> _Task objective_: The required output is the exact run of lines below that opens at the line with "9, 9, NP_GU]" and closes at the line with "5040, None, ALU.mult))".

#####

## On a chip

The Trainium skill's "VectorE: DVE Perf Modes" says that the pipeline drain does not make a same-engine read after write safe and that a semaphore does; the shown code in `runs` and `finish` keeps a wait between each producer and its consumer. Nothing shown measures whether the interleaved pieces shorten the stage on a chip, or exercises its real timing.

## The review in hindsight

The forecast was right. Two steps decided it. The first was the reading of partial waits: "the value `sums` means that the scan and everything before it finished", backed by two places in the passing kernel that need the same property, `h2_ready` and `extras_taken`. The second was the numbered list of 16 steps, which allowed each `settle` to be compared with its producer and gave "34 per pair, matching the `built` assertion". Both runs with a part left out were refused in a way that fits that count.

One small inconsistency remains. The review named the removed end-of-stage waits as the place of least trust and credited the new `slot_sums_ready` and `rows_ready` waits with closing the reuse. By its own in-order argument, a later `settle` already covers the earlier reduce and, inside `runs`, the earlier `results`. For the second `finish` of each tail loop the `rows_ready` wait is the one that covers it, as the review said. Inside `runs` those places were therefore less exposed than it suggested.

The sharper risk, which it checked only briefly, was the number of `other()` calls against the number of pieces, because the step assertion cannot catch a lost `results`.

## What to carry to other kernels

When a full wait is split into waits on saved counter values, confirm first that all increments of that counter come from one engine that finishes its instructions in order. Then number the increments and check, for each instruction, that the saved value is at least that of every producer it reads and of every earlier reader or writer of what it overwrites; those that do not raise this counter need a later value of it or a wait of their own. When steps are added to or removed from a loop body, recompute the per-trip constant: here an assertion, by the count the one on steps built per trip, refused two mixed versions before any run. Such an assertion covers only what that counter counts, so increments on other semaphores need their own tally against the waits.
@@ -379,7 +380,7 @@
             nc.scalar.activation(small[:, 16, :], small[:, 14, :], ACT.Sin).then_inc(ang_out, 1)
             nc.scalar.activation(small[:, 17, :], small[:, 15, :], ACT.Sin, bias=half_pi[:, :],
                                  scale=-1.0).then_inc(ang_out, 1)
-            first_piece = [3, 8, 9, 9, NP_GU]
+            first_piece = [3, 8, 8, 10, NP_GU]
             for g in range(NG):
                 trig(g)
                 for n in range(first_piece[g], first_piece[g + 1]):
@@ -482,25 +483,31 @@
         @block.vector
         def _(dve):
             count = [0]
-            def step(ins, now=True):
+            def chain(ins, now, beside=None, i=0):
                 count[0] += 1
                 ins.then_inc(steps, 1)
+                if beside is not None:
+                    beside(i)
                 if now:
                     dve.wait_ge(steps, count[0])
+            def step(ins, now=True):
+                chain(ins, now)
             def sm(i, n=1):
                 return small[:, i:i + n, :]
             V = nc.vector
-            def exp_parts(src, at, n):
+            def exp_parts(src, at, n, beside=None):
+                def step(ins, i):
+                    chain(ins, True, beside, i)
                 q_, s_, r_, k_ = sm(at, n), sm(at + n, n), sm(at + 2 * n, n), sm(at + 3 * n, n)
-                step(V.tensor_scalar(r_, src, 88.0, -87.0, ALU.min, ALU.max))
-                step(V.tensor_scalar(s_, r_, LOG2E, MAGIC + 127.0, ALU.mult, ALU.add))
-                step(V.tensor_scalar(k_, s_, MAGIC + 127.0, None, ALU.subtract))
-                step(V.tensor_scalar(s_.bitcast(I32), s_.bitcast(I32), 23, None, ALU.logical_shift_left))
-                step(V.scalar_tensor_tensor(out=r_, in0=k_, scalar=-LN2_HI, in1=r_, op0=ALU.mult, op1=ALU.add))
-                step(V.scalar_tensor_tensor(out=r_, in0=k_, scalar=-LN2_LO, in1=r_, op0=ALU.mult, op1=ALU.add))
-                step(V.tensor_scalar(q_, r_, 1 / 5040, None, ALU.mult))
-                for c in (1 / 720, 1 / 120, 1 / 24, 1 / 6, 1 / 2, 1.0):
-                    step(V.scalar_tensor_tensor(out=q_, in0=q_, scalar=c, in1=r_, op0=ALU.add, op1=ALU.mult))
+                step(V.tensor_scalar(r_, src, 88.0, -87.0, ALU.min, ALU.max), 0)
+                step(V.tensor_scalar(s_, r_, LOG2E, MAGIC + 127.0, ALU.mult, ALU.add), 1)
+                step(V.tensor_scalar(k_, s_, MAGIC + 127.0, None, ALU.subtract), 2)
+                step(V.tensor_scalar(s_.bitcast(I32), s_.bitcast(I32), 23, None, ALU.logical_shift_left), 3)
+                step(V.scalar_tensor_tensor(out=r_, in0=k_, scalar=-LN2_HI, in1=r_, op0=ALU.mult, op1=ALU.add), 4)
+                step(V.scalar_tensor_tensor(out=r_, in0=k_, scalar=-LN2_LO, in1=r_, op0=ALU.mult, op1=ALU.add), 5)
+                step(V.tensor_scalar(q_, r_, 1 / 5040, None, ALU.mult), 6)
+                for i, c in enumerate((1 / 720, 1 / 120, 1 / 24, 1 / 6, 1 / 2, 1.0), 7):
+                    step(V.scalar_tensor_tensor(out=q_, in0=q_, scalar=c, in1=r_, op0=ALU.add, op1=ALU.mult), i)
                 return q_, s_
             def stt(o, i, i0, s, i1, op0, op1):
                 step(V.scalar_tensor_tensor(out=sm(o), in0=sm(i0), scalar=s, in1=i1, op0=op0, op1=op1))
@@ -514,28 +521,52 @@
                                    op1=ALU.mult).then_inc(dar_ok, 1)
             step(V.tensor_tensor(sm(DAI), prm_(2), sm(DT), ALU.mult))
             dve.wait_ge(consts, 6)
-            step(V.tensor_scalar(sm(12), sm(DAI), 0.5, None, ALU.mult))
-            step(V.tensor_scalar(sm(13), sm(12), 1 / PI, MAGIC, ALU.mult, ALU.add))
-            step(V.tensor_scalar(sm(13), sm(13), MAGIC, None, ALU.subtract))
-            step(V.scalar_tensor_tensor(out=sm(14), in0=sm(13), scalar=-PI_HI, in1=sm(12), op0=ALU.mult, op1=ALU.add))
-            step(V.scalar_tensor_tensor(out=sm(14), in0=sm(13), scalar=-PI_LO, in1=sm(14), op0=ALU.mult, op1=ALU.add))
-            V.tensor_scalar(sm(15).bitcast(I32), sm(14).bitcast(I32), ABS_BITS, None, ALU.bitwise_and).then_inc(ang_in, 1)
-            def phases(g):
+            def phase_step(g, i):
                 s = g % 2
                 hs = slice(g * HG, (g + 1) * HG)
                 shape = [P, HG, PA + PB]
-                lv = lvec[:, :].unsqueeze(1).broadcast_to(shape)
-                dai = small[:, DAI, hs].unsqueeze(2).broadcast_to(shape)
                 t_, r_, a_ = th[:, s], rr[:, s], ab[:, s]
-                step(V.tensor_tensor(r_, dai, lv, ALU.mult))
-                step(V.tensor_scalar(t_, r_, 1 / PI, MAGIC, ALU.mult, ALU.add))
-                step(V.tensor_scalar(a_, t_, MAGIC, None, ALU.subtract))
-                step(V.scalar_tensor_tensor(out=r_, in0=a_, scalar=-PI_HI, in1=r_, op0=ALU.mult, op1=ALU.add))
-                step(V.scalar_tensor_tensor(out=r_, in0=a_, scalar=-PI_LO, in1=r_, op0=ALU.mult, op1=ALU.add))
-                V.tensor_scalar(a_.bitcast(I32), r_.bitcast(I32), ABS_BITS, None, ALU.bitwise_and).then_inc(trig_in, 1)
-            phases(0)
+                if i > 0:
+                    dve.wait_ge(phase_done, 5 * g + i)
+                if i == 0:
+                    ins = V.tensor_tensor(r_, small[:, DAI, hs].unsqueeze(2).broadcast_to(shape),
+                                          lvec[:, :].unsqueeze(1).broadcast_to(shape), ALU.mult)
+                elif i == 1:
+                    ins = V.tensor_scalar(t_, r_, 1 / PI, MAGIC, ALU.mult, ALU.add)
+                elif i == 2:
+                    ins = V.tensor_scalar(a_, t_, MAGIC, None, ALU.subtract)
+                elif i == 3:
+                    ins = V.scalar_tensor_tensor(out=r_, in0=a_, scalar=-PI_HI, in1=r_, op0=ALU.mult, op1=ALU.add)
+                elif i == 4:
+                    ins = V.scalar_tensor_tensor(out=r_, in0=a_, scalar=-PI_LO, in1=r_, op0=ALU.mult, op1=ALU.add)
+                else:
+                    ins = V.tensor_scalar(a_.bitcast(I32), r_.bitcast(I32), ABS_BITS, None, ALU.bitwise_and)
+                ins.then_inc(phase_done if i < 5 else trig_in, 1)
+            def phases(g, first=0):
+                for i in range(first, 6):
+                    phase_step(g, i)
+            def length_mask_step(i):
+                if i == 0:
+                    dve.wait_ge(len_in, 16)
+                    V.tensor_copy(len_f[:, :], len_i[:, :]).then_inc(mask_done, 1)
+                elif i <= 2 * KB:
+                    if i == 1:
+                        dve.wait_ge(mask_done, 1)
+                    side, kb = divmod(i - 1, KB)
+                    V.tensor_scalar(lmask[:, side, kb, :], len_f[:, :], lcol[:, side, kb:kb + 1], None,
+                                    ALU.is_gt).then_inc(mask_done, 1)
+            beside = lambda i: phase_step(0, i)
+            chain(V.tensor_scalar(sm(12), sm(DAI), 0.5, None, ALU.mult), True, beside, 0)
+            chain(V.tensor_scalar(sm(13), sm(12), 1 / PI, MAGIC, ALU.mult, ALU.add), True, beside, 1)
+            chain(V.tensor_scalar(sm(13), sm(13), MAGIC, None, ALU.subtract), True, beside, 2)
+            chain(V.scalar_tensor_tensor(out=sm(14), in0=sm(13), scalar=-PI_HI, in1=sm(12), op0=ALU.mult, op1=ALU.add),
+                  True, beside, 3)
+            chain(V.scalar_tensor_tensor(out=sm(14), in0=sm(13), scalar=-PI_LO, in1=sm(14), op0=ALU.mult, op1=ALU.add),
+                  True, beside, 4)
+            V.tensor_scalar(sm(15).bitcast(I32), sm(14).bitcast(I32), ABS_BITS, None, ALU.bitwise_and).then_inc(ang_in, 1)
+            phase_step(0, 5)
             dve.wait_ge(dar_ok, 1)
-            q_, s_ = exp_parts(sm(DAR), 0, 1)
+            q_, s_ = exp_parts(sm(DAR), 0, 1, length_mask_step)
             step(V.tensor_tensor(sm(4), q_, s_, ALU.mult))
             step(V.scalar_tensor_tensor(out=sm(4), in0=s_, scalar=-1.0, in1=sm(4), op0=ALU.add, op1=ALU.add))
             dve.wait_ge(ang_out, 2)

#####

> _Finished exercise_:
-            first_piece = [3, 8, 9, 9, NP_GU]
+            first_piece = [3, 8, 8, 10, NP_GU]
             for g in range(NG):
                 trig(g)
                 for n in range(first_piece[g], first_piece[g + 1]):
@@ -482,25 +483,31 @@
         @block.vector
         def _(dve):
             count = [0]
-            def step(ins, now=True):
+            def chain(ins, now, beside=None, i=0):
                 count[0] += 1
                 ins.then_inc(steps, 1)
+                if beside is not None:
+                    beside(i)
                 if now:
                     dve.wait_ge(steps, count[0])
+            def step(ins, now=True):
+                chain(ins, now)
             def sm(i, n=1):
                 return small[:, i:i + n, :]
             V = nc.vector
-            def exp_parts(src, at, n):
+            def exp_parts(src, at, n, beside=None):
+                def step(ins, i):
+                    chain(ins, True, beside, i)
                 q_, s_, r_, k_ = sm(at, n), sm(at + n, n), sm(at + 2 * n, n), sm(at + 3 * n, n)
-                step(V.tensor_scalar(r_, src, 88.0, -87.0, ALU.min, ALU.max))
-                step(V.tensor_scalar(s_, r_, LOG2E, MAGIC + 127.0, ALU.mult, ALU.add))
-                step(V.tensor_scalar(k_, s_, MAGIC + 127.0, None, ALU.subtract))
-                step(V.tensor_scalar(s_.bitcast(I32), s_.bitcast(I32), 23, None, ALU.logical_shift_left))
-                step(V.scalar_tensor_tensor(out=r_, in0=k_, scalar=-LN2_HI, in1=r_, op0=ALU.mult, op1=ALU.add))
-                step(V.scalar_tensor_tensor(out=r_, in0=k_, scalar=-LN2_LO, in1=r_, op0=ALU.mult, op1=ALU.add))
-                step(V.tensor_scalar(q_, r_, 1 / 5040, None, ALU.mult))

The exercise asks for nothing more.